__MATERIAL FOR THE TASK__:
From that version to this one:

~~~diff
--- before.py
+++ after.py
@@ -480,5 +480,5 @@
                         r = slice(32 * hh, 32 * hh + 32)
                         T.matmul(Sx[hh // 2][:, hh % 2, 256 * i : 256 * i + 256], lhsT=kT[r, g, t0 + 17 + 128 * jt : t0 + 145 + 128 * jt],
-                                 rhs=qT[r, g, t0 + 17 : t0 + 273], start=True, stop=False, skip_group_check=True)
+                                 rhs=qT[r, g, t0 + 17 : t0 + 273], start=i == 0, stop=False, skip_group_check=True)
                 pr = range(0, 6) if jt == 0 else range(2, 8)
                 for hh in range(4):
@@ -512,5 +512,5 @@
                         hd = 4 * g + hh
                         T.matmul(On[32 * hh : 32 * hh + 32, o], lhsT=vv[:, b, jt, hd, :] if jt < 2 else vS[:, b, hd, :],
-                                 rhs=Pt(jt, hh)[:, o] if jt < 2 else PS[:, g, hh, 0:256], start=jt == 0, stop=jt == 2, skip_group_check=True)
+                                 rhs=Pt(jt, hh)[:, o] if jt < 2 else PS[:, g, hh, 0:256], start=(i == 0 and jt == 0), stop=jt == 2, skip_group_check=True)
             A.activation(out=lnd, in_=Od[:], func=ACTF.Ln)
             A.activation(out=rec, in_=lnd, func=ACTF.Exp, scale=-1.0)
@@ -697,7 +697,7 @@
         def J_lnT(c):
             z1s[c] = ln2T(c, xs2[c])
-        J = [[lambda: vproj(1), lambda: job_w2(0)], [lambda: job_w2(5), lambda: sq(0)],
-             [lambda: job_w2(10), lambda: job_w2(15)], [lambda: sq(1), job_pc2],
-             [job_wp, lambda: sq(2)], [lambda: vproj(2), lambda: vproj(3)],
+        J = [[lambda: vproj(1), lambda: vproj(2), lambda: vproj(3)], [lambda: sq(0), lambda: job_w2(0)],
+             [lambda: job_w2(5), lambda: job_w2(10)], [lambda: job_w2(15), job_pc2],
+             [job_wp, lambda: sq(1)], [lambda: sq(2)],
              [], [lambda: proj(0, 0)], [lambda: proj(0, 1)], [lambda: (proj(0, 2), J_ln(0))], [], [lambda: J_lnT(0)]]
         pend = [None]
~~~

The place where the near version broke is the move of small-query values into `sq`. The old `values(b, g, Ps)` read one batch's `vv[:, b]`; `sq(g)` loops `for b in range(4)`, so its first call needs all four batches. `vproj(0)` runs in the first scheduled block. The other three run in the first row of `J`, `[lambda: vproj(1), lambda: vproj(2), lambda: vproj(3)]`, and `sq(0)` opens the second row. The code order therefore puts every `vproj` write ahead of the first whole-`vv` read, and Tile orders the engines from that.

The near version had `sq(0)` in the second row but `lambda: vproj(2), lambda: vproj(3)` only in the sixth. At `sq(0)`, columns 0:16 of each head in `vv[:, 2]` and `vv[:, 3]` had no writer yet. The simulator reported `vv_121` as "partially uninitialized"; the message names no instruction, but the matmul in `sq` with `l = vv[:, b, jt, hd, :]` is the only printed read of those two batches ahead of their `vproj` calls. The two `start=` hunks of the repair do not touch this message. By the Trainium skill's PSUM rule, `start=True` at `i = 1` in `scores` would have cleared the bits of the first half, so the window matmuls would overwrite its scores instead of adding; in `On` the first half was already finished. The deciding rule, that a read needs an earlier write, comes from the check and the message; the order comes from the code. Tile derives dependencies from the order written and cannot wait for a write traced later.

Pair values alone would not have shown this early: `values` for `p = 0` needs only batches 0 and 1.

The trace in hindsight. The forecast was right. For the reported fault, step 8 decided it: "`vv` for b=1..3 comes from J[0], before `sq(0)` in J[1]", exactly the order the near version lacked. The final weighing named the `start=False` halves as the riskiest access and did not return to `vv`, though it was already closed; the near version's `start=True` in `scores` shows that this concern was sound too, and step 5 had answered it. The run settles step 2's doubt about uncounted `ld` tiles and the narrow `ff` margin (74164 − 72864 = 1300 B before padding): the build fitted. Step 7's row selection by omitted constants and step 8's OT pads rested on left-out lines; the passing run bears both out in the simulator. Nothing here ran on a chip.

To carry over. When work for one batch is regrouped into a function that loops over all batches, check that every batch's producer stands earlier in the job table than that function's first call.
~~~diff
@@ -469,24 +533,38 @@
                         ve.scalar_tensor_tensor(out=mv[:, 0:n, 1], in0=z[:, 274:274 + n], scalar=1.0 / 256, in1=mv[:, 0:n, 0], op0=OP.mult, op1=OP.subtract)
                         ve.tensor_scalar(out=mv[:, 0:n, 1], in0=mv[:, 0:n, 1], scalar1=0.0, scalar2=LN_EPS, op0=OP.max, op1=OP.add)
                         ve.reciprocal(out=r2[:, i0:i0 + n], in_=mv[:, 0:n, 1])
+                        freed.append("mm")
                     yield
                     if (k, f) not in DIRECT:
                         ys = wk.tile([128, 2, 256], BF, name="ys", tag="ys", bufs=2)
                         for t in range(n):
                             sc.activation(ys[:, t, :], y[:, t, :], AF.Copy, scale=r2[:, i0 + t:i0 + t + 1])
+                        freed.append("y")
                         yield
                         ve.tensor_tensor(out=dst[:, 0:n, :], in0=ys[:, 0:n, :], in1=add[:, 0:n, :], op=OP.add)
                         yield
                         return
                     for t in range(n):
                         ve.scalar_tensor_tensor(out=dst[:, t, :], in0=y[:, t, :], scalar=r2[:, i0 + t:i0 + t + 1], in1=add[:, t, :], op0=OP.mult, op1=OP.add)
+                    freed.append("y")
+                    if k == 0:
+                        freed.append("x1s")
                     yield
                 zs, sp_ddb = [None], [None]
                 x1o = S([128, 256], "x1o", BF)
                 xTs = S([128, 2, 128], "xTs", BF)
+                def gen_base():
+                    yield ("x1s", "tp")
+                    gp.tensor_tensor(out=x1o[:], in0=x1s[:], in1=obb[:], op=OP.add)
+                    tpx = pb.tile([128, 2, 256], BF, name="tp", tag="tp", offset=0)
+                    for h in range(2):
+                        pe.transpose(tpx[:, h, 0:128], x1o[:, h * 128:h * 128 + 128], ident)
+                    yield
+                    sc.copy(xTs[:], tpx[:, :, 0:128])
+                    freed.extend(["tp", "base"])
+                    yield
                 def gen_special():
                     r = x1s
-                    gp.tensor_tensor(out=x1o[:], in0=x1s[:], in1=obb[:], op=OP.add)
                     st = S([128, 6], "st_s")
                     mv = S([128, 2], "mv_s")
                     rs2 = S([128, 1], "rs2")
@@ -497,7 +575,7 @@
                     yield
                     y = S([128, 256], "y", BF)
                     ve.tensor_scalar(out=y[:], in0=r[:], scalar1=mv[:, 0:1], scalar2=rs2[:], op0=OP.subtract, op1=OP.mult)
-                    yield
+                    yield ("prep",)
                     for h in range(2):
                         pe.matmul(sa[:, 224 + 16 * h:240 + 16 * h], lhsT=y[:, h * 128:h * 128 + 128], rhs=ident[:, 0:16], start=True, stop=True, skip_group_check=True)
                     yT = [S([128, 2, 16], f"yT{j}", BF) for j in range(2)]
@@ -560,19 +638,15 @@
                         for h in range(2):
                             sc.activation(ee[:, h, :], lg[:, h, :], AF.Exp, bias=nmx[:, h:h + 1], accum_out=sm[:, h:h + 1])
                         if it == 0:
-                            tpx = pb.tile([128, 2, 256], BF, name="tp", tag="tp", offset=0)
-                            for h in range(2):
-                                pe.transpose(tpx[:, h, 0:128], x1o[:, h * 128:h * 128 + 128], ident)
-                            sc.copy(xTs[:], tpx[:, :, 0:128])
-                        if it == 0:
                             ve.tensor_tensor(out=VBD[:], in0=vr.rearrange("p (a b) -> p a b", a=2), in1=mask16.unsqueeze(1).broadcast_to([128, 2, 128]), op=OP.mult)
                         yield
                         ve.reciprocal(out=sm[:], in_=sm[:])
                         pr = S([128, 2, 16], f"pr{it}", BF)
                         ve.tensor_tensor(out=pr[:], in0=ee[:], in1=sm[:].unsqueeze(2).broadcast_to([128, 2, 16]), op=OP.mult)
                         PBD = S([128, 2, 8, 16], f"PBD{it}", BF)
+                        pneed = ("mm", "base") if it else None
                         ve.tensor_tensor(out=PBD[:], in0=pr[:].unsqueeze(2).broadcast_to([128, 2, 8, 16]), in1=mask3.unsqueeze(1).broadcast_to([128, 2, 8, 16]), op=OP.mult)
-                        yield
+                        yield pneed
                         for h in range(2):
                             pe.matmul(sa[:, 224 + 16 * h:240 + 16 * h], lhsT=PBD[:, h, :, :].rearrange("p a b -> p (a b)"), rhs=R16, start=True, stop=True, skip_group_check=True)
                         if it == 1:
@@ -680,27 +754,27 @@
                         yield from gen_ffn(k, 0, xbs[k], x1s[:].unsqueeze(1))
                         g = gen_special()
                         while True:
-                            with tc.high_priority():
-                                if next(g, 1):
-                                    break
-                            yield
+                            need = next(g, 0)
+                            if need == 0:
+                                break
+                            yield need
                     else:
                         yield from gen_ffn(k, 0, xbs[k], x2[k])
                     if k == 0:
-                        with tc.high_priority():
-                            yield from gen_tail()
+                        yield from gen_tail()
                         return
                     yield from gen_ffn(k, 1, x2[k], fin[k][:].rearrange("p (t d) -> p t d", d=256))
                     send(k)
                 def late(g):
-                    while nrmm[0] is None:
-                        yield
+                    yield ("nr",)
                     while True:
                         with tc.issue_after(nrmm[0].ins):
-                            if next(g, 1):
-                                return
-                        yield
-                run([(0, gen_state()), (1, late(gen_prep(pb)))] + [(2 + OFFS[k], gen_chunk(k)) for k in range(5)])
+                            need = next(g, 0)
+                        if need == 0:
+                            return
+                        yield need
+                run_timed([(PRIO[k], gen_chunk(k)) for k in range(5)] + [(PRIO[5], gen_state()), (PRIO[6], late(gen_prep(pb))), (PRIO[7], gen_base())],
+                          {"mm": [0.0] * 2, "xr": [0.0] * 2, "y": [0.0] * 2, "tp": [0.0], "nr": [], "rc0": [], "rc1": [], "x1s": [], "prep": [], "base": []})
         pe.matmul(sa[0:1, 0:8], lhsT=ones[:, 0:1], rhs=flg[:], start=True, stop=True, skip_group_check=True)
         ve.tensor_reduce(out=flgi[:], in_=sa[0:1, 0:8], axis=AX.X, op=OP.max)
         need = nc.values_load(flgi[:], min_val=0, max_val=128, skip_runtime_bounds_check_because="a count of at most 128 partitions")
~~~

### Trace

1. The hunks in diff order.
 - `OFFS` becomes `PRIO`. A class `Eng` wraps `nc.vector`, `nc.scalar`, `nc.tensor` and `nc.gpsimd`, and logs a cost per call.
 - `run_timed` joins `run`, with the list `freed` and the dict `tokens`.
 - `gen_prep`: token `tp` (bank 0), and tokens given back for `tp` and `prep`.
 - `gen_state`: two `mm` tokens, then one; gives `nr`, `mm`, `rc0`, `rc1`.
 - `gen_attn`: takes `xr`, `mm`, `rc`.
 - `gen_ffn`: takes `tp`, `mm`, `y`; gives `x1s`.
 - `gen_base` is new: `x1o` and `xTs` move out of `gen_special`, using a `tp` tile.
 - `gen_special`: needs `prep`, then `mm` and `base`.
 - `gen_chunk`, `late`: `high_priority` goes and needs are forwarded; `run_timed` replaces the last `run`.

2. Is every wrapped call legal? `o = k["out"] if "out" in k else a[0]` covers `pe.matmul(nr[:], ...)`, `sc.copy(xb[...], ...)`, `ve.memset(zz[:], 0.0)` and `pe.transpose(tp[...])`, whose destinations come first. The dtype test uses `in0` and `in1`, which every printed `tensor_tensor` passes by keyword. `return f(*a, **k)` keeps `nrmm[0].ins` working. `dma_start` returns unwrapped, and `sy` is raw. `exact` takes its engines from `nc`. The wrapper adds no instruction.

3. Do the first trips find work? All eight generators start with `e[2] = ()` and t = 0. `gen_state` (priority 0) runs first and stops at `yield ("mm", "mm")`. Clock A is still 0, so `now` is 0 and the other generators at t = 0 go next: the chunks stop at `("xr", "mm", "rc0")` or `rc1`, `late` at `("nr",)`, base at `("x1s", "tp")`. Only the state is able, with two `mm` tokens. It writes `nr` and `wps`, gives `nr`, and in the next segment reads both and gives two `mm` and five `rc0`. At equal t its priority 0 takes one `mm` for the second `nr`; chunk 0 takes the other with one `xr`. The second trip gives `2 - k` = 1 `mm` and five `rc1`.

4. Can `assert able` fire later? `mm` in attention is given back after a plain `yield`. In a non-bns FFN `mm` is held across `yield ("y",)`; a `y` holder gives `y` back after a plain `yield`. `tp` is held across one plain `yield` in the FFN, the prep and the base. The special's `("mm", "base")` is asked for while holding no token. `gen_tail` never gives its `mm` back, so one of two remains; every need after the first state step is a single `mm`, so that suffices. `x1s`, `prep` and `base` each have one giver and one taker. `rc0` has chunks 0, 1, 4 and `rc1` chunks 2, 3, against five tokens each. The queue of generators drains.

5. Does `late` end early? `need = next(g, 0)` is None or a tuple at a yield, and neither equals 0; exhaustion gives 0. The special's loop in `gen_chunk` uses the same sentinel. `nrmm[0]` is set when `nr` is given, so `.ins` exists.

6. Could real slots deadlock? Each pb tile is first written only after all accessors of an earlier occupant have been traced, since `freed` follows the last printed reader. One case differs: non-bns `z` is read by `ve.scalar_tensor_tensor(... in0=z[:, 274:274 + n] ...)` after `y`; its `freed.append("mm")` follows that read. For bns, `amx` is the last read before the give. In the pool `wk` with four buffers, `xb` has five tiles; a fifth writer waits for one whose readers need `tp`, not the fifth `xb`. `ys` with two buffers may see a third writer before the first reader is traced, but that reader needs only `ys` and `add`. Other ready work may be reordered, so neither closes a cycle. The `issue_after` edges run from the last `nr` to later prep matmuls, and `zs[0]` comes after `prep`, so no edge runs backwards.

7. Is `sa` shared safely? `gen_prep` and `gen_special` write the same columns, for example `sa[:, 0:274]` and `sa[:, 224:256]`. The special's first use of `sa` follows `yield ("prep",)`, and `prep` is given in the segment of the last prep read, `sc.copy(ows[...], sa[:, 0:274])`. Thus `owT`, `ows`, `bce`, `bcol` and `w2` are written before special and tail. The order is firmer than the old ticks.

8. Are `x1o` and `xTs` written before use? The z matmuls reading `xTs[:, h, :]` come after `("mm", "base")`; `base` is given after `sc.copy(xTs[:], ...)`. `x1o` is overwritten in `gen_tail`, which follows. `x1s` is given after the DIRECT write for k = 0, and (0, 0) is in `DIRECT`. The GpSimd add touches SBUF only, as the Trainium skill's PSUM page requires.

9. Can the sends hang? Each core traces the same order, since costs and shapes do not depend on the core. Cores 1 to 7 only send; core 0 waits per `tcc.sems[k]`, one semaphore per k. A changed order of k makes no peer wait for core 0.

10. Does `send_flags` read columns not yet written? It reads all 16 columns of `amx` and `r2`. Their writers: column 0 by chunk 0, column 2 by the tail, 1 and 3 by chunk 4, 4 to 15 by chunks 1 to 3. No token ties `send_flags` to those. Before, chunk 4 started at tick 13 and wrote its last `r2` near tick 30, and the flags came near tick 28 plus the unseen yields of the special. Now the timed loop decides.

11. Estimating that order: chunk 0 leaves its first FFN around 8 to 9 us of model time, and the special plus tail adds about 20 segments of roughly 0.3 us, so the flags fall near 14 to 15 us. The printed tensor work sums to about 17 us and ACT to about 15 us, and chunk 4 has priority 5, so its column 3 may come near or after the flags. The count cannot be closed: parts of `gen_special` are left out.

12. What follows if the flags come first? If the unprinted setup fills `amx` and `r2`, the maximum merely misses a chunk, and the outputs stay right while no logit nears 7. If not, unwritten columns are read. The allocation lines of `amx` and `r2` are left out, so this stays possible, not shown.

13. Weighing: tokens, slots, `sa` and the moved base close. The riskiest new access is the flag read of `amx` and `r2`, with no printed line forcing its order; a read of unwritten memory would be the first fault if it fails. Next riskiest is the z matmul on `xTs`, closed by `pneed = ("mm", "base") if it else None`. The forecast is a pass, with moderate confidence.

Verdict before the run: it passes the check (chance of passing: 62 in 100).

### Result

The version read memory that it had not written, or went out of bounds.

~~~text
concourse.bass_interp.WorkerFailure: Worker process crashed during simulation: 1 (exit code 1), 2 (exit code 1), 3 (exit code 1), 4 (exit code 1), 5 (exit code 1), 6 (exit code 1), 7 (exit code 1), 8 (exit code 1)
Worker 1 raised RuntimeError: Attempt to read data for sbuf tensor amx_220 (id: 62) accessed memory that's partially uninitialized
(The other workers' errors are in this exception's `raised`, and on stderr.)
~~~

__TASK DETAILS__: Every line containing the word "raised" must be copied from the material above.

__RESPONSE BOX__:
Worker 1 raised RuntimeError: Attempt to read data for sbuf tensor amx_220 (id: 62) accessed memory that's partially uninitialized
(The other workers' errors are in this exception's `raised`, and on stderr.)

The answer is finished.